Model Building Pipelines
- This is also a feature we have tried out in our process. We tried SageMaker Model Building Pipelines to help build machine learning pipelines that take advantage of direct SageMaker integration. Because of this integration, we can create a pipeline and set up SageMaker Projects without worrying about the step creation and management. The easy steps include:(code of our pipeline attached)
- setup the environment
- download the dataset
- define pipeline parameters
- define training step
Function Estimator
- We have our code attached in the previous section. Some more technical details. Estimators is a high level interface for SageMaker training. It could handle end-to-end Amazon SageMaker training and deployment tasks. We could define a way to determine what image to use for training, what hyperparameters to use, and how to create an appropriate predictor instance.
Data Wrangler
- This feature includes lots of functions , including import, prepare, transform, featurize, and analyze data. However, we mainly utilize the Import and Data Flow parts. For our project, we use this to connect to and import data from Amazon Simple Storage Service (Amazon S3) directly. This enables a smooth pipeline of combining our data source, SageMaker scripts, Jupyter Notebook, and Spark scripts.
Studio Notebook
- Our motivation to use Studio Notebook is that we have been using Jupyter Notebook in other platforms and classes, and we are familiar with the features of Jupyter Notebook. It has following benefits:
- Amazon SageMaker Studio notebooks are collaborative notebooks that we can launch quickly because we don’t need to set up compute instances and file storage beforehand. A set of instance types, known as Fast launch types are designed to launch in under two minutes. This increases the productivity of the experiments we described in other sections of our report.
- In addition, Studio notebooks provide persistent storage, which enables us to view and share notebooks even if the instances that the notebooks run on are shut down.
Preprocessing
- This is a feature we suggest future researchers could use to combine with our notebooks and scripts. We originally plan to use this feature to manage our data processing workloads, such as feature engineering, data validation, model evaluation, and model interpretation. However, due to limited time and Amazon resources, we could not utilize this.

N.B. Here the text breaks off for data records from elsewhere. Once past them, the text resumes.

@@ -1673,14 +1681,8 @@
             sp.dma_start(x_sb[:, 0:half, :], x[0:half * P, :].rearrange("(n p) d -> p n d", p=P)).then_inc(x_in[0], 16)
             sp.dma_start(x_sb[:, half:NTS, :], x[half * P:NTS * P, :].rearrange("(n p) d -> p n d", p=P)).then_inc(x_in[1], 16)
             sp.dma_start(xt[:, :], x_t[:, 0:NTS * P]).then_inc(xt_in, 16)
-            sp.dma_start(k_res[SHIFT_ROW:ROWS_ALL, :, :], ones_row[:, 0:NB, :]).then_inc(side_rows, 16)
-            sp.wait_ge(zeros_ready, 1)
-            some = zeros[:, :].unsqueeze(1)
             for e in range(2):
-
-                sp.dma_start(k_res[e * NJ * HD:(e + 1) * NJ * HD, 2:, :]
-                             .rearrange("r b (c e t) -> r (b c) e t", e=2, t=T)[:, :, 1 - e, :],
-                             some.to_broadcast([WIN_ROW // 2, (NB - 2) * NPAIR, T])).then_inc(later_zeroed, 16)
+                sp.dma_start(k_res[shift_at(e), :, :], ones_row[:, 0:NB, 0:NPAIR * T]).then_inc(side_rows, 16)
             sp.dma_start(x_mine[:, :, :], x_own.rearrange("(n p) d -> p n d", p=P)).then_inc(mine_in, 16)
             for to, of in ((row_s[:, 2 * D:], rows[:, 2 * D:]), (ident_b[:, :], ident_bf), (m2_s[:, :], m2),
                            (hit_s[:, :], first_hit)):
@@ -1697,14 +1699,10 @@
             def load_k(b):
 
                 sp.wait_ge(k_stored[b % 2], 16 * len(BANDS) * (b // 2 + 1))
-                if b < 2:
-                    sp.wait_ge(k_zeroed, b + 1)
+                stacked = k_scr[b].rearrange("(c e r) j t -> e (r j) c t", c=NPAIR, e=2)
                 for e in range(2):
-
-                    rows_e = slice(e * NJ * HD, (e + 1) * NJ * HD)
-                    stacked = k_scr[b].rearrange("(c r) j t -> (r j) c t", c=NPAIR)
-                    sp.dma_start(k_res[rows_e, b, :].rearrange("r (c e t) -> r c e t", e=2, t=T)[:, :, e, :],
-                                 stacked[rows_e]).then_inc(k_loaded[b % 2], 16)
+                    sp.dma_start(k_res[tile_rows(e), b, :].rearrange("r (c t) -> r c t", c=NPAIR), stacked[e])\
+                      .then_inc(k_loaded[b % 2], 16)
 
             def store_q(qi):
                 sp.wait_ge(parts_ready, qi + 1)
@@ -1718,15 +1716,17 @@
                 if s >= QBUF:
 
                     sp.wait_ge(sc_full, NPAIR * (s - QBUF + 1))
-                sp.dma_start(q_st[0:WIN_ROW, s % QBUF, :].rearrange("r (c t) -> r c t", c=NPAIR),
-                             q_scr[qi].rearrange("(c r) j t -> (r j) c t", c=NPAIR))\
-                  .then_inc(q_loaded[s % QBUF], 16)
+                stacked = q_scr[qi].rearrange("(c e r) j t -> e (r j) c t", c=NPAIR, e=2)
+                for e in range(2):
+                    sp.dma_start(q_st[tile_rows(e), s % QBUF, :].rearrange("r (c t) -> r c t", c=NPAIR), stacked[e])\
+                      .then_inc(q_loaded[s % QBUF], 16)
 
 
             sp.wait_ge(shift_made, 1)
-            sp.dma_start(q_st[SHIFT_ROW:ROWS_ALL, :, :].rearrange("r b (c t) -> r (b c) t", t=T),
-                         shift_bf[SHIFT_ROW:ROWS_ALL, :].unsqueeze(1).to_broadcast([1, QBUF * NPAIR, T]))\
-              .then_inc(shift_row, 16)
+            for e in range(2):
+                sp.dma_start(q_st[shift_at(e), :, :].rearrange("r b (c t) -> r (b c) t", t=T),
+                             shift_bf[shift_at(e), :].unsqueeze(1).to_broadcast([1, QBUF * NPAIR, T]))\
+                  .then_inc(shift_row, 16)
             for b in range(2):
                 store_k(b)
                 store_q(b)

But our pipeline could be modified to fit this feature easily.
Techniques to Mitigate Overheads
- The configuration of the number of CPU used. Through the experiment, we parallelize the process using 4 to 72 cores. However, the optimal number of cores is 8 cores. The reason might be it minimizes the data transfer and communication cost comparing to larger number of cores.
Challenging Oarallelization or Implementation Aspects
- Data size too big: with limited instance and memory resources we have, we need to choose carefully the most economical-friendly instance with as large memory as possible.
- Though AWS estimator allows multiple instances for each job, it requires us to convert our data to a different data type which is harder to process and modify in our original cod. Hence, considering the trade off, we didn’t use it.